Dramatic effect of electrode type on tunnel junction based molecular spintronic devices

A new class of molecular spintronic devices can be fabricated by chemically bonding magnetic molecular channels to the electrodes of a prefabricated tunnel junction with exposed side edges. Prior experimental studies showed that the cyanide-bridged octametallic molecular cluster, [(pzTp)FeIII(CN)3]4[NiII(L)]4¬[O3SCF3]4 [(pzTp) = tetra(pyrazol-1-yl)borate; L = 1-S(acetyl)tris(pyrazolyl)decane] molecule impact depended on the type of metallic electrodes used in the tunnel junction testbed. Experimental magnetization and transport studies showed a dramatic difference in molecule response on tunnel junctions with different combinations of metallic electrodes.
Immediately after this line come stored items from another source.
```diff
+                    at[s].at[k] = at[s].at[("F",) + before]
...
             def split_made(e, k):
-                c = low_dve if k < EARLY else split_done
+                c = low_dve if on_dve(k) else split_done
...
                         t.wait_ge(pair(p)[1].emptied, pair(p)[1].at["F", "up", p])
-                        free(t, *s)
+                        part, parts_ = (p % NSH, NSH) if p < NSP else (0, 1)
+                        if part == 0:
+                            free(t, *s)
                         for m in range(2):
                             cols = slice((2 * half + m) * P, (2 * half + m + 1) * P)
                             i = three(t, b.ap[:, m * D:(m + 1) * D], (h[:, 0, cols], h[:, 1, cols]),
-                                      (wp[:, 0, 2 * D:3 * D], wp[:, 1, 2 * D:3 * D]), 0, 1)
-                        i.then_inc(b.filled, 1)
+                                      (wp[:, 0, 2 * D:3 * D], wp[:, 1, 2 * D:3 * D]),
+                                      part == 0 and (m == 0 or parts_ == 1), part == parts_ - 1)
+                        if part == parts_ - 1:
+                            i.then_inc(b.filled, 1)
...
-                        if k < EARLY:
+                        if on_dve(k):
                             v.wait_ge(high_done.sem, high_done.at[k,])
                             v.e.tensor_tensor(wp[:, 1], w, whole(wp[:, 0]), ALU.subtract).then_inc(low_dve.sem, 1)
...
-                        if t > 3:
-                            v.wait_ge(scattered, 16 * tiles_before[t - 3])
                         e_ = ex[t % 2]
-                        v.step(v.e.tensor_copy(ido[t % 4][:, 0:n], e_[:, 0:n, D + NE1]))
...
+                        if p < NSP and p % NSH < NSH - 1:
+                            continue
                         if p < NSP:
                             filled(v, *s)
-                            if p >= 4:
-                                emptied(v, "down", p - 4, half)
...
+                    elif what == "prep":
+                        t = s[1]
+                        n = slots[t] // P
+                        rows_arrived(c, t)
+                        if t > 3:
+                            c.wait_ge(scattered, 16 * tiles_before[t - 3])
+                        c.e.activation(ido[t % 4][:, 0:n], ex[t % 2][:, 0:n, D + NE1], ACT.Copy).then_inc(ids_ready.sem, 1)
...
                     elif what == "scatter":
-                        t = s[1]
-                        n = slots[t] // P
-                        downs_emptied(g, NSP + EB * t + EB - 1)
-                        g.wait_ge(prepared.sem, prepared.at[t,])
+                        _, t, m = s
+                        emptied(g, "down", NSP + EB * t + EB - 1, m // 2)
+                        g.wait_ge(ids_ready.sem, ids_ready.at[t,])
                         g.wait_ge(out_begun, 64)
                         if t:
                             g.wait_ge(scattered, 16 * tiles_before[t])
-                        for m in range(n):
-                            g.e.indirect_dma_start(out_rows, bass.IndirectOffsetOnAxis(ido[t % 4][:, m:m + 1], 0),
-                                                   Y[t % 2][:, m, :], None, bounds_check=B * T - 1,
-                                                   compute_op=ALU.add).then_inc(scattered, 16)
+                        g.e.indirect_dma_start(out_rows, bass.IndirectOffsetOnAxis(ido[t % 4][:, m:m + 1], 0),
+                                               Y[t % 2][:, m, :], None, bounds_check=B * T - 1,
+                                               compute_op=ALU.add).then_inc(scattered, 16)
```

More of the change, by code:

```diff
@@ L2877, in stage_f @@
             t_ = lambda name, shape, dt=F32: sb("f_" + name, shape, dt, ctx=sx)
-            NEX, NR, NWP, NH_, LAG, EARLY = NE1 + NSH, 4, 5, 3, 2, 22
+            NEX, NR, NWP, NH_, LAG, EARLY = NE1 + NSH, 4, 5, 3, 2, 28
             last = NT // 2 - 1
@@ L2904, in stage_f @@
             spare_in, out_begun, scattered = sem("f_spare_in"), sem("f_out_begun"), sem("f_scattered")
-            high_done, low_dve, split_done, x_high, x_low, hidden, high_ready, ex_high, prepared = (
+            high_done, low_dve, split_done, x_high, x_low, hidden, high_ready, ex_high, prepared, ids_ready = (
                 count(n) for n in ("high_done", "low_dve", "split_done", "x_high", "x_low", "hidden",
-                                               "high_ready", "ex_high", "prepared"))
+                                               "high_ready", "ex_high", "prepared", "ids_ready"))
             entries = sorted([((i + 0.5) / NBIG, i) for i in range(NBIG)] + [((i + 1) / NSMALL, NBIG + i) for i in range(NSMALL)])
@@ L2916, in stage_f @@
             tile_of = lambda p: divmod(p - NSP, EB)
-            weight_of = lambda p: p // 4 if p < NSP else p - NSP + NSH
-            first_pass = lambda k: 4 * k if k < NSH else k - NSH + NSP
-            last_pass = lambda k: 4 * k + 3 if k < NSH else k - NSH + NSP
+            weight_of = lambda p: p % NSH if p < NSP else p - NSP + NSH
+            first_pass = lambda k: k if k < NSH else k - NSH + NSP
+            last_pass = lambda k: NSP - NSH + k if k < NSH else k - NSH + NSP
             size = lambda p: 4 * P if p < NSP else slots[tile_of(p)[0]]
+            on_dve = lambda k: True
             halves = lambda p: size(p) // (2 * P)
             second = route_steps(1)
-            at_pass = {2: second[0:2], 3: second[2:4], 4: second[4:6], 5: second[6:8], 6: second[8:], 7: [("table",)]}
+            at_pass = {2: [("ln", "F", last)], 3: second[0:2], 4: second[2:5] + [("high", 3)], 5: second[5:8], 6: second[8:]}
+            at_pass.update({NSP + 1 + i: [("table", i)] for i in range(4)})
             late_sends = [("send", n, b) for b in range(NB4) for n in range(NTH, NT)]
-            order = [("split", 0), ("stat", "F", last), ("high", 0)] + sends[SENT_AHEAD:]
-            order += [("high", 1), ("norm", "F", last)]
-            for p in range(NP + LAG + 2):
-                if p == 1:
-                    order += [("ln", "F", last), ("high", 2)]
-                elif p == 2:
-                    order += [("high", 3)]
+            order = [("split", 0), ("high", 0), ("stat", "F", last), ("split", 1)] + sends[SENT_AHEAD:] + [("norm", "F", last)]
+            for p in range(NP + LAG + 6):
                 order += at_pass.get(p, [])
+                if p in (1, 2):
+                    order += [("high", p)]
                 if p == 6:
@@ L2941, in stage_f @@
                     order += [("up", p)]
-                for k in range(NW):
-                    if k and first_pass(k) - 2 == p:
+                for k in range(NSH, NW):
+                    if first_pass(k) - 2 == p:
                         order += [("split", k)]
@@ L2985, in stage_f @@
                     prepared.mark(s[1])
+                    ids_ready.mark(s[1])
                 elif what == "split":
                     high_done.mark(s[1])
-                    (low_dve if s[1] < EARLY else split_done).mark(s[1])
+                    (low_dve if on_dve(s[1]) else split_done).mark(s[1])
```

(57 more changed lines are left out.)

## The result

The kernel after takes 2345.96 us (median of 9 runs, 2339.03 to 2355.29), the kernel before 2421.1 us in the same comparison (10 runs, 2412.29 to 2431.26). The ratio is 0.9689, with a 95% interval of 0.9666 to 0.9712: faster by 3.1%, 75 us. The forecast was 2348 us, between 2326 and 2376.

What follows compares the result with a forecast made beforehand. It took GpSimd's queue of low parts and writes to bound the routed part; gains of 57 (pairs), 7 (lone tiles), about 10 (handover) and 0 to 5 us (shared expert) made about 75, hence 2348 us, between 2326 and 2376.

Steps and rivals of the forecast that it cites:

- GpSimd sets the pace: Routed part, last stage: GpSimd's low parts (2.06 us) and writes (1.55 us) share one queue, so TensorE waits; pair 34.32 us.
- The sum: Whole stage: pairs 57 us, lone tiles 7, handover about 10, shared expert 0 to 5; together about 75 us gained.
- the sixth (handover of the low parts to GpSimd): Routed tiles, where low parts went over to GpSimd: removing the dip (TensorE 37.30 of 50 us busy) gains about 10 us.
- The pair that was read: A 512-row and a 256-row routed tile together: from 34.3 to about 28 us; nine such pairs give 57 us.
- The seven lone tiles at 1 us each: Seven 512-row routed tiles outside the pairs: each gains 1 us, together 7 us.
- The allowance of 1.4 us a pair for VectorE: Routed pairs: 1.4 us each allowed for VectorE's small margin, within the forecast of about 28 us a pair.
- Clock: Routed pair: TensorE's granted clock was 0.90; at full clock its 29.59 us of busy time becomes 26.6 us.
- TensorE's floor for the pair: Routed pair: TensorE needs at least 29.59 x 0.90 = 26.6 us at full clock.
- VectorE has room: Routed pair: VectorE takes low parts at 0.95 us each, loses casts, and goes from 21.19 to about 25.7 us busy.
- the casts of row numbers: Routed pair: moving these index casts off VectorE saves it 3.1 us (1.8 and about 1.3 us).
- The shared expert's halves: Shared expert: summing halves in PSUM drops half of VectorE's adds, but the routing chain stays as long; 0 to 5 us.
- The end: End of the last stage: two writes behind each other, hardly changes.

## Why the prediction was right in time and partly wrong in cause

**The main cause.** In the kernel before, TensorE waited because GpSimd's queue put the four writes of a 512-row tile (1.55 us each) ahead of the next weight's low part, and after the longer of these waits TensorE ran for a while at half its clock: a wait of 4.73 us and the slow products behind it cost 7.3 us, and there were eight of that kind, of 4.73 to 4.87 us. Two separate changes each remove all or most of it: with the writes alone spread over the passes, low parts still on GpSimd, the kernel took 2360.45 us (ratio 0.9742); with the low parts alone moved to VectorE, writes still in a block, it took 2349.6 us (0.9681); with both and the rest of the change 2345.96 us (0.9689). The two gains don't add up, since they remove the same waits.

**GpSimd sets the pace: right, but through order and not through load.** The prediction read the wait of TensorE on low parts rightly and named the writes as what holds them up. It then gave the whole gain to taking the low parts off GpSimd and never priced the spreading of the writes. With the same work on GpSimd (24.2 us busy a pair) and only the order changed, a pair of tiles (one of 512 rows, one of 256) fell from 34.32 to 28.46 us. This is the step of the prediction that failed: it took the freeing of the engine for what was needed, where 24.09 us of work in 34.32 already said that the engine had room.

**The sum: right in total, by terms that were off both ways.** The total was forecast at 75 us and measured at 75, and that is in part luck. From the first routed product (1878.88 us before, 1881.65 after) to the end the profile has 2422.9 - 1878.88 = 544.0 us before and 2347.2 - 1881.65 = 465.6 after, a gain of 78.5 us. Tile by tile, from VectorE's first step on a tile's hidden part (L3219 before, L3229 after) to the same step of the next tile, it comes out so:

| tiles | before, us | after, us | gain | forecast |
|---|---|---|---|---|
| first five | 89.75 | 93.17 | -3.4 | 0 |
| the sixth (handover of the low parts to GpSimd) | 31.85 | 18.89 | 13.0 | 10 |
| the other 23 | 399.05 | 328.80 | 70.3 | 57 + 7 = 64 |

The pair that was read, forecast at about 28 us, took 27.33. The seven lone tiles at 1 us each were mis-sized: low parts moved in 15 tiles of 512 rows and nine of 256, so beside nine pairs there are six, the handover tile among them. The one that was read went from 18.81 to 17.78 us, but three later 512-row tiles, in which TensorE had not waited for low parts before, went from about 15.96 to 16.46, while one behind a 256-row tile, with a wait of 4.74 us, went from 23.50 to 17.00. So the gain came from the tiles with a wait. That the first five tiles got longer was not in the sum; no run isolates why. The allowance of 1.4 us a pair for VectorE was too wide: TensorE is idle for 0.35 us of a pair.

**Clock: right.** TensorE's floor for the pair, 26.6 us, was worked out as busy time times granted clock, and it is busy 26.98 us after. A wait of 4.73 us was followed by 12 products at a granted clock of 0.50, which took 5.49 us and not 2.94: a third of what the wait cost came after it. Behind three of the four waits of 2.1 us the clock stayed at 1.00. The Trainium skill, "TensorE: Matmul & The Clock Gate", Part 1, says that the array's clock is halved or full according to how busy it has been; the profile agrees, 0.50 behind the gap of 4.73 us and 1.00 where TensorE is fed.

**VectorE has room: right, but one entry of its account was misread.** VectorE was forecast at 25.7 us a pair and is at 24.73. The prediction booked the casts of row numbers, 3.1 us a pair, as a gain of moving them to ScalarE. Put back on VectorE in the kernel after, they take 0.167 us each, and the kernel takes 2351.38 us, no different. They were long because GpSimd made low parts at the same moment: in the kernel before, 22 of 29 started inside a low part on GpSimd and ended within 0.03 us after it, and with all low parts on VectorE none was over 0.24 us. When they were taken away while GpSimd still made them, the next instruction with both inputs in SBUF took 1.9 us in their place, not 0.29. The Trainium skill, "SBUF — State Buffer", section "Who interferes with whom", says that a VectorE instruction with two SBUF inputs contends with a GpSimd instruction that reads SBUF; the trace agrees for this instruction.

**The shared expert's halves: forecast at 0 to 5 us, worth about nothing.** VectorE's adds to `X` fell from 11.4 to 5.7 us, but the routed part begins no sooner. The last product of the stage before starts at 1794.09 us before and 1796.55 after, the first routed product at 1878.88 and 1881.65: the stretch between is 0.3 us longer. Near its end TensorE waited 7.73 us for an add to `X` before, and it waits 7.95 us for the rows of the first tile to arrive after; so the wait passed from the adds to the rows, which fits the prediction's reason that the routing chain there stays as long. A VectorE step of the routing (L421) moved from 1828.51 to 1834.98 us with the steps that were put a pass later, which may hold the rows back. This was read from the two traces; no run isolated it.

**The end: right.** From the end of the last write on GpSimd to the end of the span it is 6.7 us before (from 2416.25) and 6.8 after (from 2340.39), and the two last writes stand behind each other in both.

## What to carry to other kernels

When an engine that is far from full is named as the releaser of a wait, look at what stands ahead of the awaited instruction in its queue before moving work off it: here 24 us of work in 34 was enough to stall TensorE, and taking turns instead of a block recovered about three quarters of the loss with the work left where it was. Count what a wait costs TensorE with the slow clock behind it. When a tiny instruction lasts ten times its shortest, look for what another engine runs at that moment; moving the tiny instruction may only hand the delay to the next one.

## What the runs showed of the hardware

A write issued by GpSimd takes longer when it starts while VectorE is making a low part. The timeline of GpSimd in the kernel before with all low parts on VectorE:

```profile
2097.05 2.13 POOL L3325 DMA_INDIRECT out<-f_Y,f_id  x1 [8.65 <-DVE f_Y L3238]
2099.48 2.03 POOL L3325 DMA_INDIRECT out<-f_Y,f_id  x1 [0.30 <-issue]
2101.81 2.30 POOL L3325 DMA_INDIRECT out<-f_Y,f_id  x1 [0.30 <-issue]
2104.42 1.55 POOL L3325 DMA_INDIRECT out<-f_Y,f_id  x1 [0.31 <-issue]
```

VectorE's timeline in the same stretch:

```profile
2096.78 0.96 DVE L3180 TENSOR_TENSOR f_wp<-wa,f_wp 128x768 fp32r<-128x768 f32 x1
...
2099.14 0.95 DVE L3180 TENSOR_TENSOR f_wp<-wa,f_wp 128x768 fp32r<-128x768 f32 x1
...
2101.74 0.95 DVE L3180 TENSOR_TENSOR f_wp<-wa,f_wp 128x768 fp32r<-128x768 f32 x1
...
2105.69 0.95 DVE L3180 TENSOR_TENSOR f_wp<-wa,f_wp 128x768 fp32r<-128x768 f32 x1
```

Transport via paramagnetic molecular channels on a tunnel junction involving paramagnetic and ferromagnetic metal electrodes was dramatically different than the suppressed current state observed on tunnel junctions involving two ferromagnetic electrodes. We conducted theoretical studies to understand the experimental data and explore a wide range of electrode materials on tunnel junction-based molecular spintronics devices (TJMSD). Here, we report a Monte Carlo simulation study that focuses on understanding the effect of electrodes on the magnetic and physical properties of TJMSD. A 3D Heisenberg model of cross-junction-shaped TJMSD was used for the simulation study. We studied the effects of ferromagnetic, paramagnetic, and antiferromagnetic electrode materials. This study provides insights for designing and understanding futuristic molecular spintronics devices.